OPEC Heavyweight UAE President Dies
The President of the United Arab Emirates (UAE), Sheikh Khalifa bin Zayed Al Nahyan, died on Friday, the official news agency of OPEC’s third-largest producer reported.
Sheikh Khalifa bin Zayed Al Nahyan suffered a stroke in 2014 and since then has rarely participated in the daily affairs of the UAE.
His half-brother, Abu Dhabi Crown Prince Mohammed bin Zayed Al Nahyan, aka MBZ, has been the de facto ruler of the UAE for several years now. The crown prince is expected to succeed his half-brother as head of Abu Dhabi.
The UAE will observe a forty-day national mourning with the flag at half mast starting today, the Ministry of Presidential Affairs said, adding that work will be suspended in all ministries, departments and federal, local and private entities for three days. .
Under the UAE’s constitution, Vice President and Prime Minister Sheikh Mohammed bin Rashid al-Maktoum, the ruler of Dubai, would act as president until the federal council of rulers of the seven emirates convenes. within 30 days to elect a new president.
The United Arab Emirates is a major oil producer, the third largest in OPEC, and is one of the most influential members of the cartel and the wider OPEC+ alliance along with a dozen non-OPEC producers. OPEC led by Russia.
In April, the United Arab Emirates pumped 3.015 million barrels per day (bpd) of crude oil, up 36,000 bpd from March, according to secondary sources in the latest Monthly Oil Market Report (MOMR) from the United Arab Emirates. ‘OPEC released on Thursday. It is OPEC’s third highest production behind Saudi Arabia and Iraq.

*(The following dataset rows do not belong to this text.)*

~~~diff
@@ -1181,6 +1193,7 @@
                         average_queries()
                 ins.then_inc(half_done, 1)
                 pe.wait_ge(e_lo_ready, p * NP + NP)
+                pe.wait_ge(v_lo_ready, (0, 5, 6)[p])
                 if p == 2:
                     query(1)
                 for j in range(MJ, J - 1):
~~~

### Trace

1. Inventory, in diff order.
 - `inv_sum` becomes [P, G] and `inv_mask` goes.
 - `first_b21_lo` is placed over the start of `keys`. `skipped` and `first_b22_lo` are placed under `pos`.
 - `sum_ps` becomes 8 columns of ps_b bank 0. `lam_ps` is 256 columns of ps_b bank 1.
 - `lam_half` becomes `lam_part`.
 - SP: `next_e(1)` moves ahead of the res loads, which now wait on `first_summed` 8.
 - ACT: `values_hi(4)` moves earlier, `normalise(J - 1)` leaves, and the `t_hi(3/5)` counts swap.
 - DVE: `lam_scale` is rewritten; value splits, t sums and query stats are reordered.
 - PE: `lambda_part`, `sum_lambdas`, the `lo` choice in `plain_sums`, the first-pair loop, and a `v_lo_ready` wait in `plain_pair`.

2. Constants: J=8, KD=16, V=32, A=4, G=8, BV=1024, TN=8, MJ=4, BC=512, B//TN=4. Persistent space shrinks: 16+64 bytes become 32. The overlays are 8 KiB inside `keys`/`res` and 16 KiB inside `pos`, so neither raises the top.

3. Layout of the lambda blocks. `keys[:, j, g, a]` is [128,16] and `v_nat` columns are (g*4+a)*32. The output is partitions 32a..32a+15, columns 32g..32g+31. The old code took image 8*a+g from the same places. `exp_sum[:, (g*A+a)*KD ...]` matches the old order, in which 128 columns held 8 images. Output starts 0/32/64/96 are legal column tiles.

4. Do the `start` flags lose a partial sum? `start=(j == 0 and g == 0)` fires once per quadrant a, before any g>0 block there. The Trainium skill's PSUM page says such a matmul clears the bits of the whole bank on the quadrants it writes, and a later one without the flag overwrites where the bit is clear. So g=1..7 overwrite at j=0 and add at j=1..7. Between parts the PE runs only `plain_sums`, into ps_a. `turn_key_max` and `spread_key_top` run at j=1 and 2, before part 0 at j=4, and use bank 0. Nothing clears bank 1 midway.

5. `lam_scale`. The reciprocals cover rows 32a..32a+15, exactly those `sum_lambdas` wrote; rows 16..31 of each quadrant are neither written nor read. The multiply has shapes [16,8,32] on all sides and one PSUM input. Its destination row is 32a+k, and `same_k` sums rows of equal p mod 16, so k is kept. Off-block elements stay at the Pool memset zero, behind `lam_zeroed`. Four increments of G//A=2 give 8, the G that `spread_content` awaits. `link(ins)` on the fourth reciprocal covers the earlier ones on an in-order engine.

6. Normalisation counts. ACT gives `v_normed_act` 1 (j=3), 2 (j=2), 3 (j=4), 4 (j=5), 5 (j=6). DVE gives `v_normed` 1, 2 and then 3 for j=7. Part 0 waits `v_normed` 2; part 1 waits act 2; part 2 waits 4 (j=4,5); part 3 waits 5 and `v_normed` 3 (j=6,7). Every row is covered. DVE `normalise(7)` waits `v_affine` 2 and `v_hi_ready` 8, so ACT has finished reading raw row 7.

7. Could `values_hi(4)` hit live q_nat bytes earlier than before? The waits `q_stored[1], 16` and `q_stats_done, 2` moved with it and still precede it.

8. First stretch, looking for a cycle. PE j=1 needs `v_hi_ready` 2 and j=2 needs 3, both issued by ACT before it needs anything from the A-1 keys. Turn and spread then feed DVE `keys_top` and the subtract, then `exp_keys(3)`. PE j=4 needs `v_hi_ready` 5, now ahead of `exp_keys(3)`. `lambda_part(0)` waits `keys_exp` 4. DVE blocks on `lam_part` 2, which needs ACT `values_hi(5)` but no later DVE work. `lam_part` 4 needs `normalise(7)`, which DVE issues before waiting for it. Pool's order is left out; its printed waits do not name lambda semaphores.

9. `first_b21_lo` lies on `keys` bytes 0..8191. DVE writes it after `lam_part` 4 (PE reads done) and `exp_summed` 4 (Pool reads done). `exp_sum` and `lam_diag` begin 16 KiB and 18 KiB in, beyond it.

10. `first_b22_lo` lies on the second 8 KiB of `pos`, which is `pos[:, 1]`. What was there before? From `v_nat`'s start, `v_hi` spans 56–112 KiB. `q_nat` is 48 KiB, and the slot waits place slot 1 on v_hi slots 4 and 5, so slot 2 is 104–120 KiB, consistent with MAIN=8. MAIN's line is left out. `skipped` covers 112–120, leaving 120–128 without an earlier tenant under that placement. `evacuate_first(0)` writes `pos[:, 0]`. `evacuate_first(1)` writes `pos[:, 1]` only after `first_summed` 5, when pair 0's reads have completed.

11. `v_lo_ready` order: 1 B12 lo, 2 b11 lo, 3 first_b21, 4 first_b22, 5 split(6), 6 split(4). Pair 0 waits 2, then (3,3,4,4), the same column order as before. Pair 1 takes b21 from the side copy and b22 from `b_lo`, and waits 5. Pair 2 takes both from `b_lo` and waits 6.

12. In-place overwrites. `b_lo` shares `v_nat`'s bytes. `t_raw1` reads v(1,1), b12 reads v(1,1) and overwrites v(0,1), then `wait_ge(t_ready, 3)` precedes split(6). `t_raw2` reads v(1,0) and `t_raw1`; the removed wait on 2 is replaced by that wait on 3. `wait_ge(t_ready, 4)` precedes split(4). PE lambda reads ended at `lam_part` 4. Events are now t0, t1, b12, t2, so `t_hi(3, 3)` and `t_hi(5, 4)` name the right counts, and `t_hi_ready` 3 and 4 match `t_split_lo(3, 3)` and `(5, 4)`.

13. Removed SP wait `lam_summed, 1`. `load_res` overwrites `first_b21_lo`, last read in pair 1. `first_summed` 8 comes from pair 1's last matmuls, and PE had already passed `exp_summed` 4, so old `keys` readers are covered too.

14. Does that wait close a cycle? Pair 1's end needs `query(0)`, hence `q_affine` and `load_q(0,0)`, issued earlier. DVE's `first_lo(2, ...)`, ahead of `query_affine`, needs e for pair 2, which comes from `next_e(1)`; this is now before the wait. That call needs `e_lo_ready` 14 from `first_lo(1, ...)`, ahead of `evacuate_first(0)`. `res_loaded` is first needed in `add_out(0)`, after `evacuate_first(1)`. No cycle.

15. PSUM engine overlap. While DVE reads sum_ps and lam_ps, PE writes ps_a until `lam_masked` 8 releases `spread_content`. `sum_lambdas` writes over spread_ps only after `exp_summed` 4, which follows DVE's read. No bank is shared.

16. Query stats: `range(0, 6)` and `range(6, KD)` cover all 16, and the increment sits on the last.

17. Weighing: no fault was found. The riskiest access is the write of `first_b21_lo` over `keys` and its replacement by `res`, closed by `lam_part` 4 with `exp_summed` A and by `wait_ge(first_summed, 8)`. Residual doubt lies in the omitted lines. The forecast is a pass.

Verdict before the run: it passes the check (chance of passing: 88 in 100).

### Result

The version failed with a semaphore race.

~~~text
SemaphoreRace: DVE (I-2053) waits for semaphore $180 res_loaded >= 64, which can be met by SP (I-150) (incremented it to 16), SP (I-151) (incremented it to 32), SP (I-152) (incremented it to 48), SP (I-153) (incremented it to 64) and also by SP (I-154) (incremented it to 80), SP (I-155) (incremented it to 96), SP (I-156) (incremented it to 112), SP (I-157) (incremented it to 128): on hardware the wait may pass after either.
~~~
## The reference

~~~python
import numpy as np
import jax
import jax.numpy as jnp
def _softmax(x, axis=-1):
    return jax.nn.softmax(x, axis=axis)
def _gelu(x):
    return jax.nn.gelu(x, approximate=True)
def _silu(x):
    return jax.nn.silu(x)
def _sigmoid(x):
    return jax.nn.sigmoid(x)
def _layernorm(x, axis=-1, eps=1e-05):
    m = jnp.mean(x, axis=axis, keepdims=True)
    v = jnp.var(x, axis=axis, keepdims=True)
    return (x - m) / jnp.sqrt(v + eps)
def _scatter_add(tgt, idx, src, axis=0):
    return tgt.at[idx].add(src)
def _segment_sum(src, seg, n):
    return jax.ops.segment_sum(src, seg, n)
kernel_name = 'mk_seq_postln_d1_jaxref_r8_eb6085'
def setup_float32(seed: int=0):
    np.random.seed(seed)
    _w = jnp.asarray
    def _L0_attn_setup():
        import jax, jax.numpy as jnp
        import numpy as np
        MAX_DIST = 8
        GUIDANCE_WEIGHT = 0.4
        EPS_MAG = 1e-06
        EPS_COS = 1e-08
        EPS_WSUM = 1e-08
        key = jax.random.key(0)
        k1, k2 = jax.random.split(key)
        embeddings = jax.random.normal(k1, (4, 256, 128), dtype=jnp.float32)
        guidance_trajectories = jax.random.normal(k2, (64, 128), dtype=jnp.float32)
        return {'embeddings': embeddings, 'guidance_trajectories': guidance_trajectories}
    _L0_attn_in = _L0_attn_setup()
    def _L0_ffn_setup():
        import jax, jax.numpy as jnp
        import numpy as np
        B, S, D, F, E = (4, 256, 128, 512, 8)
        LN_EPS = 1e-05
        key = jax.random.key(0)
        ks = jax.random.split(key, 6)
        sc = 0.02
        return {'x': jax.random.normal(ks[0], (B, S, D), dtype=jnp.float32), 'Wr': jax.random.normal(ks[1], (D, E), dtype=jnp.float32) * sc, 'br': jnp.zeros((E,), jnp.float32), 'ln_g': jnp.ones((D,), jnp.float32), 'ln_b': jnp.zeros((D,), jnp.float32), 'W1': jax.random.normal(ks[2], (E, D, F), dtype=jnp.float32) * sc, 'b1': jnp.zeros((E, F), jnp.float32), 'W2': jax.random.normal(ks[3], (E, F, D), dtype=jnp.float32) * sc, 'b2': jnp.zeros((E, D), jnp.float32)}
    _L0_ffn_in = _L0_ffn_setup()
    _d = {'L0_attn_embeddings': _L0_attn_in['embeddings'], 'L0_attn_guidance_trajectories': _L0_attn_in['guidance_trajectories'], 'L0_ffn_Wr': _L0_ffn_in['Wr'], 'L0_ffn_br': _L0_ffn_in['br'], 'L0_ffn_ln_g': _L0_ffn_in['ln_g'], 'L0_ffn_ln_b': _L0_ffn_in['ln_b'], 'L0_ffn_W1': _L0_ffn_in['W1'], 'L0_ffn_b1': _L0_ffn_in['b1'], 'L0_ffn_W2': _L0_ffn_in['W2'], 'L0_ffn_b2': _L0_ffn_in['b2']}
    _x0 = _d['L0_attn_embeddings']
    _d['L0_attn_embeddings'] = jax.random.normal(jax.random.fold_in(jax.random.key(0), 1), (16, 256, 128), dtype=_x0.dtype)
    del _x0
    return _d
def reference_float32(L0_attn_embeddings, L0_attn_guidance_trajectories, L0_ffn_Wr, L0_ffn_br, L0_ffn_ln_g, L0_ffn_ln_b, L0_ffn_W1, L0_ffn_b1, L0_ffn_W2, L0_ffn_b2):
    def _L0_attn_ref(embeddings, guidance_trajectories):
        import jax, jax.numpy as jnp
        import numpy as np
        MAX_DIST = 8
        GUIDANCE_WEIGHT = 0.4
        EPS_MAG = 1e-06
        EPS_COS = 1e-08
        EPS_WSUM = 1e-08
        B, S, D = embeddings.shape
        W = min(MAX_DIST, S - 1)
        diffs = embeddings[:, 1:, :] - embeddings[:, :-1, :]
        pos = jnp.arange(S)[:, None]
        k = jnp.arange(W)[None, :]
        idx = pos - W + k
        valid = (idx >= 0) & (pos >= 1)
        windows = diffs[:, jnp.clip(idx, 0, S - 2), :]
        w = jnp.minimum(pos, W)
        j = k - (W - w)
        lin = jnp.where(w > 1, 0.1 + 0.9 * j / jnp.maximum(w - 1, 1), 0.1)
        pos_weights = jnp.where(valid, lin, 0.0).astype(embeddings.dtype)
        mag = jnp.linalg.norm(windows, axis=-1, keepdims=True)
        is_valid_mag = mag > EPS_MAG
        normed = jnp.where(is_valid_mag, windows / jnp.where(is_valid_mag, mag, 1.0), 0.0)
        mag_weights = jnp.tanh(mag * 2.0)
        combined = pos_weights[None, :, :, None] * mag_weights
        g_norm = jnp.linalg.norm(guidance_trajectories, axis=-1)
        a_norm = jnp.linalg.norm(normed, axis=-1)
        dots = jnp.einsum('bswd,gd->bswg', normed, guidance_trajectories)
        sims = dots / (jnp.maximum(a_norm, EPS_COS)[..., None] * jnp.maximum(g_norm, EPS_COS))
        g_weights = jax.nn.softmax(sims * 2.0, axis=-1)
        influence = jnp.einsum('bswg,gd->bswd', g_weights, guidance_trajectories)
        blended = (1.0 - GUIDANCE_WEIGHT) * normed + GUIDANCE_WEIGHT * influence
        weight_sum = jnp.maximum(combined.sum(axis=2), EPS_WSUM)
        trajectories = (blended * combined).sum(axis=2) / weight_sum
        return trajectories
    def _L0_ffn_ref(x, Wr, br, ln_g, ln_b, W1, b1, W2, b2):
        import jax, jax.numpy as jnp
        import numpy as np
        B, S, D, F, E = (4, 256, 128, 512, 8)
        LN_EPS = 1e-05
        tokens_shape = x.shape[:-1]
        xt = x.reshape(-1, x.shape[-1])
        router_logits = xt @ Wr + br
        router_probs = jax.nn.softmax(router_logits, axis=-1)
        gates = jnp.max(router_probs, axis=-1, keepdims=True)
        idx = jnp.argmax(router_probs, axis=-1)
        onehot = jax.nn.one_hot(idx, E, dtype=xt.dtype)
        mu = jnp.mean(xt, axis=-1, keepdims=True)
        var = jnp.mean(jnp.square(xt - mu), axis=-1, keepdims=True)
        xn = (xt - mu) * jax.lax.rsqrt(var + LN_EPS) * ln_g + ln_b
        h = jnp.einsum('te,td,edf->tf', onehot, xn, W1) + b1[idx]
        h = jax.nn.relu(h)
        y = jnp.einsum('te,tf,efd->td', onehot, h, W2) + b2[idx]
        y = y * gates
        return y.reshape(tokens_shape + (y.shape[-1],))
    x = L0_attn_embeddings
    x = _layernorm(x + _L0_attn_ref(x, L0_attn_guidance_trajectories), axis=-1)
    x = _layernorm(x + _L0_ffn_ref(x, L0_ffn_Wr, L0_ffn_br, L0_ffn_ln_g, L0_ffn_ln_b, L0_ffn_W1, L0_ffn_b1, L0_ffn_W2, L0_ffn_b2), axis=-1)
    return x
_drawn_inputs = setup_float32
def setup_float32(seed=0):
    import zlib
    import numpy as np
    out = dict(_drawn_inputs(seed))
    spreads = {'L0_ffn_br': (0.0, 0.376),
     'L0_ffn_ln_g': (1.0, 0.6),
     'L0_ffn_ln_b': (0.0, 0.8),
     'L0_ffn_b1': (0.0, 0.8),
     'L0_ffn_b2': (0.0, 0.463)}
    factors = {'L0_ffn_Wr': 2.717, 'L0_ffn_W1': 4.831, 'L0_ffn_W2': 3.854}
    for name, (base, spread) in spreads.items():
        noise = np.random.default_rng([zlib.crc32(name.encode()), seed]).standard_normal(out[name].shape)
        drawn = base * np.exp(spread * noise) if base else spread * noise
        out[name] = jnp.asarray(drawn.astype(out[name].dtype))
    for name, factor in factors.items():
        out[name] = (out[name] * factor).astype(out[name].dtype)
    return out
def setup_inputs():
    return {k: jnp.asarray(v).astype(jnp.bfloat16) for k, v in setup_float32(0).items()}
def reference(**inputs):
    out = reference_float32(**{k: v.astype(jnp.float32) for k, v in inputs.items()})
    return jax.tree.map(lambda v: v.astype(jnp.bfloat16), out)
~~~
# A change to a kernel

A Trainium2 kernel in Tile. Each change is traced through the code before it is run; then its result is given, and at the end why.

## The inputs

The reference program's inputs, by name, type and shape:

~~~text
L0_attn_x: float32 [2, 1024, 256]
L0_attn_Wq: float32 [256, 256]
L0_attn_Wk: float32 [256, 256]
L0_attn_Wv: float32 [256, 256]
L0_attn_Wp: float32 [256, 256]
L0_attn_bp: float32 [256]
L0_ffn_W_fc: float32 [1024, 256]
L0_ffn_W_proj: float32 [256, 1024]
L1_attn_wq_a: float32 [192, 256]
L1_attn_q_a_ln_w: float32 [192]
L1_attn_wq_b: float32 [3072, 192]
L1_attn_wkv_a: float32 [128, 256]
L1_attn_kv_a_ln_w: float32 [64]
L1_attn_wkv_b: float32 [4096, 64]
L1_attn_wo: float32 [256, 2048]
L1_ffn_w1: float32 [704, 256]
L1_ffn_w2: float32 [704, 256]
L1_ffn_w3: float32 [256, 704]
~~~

The UAE is also an influential voice in oil markets, as participants pay attention to what the country’s energy minister, Suhail al-Mazrouei, says at public events.
More recently, al-Mazrouei said this week that the extreme volatility in the oil market these days is the result of boycotts by some buyers of certain crudes and is unrelated to OPEC+, and beyond the control of the government. ‘alliance.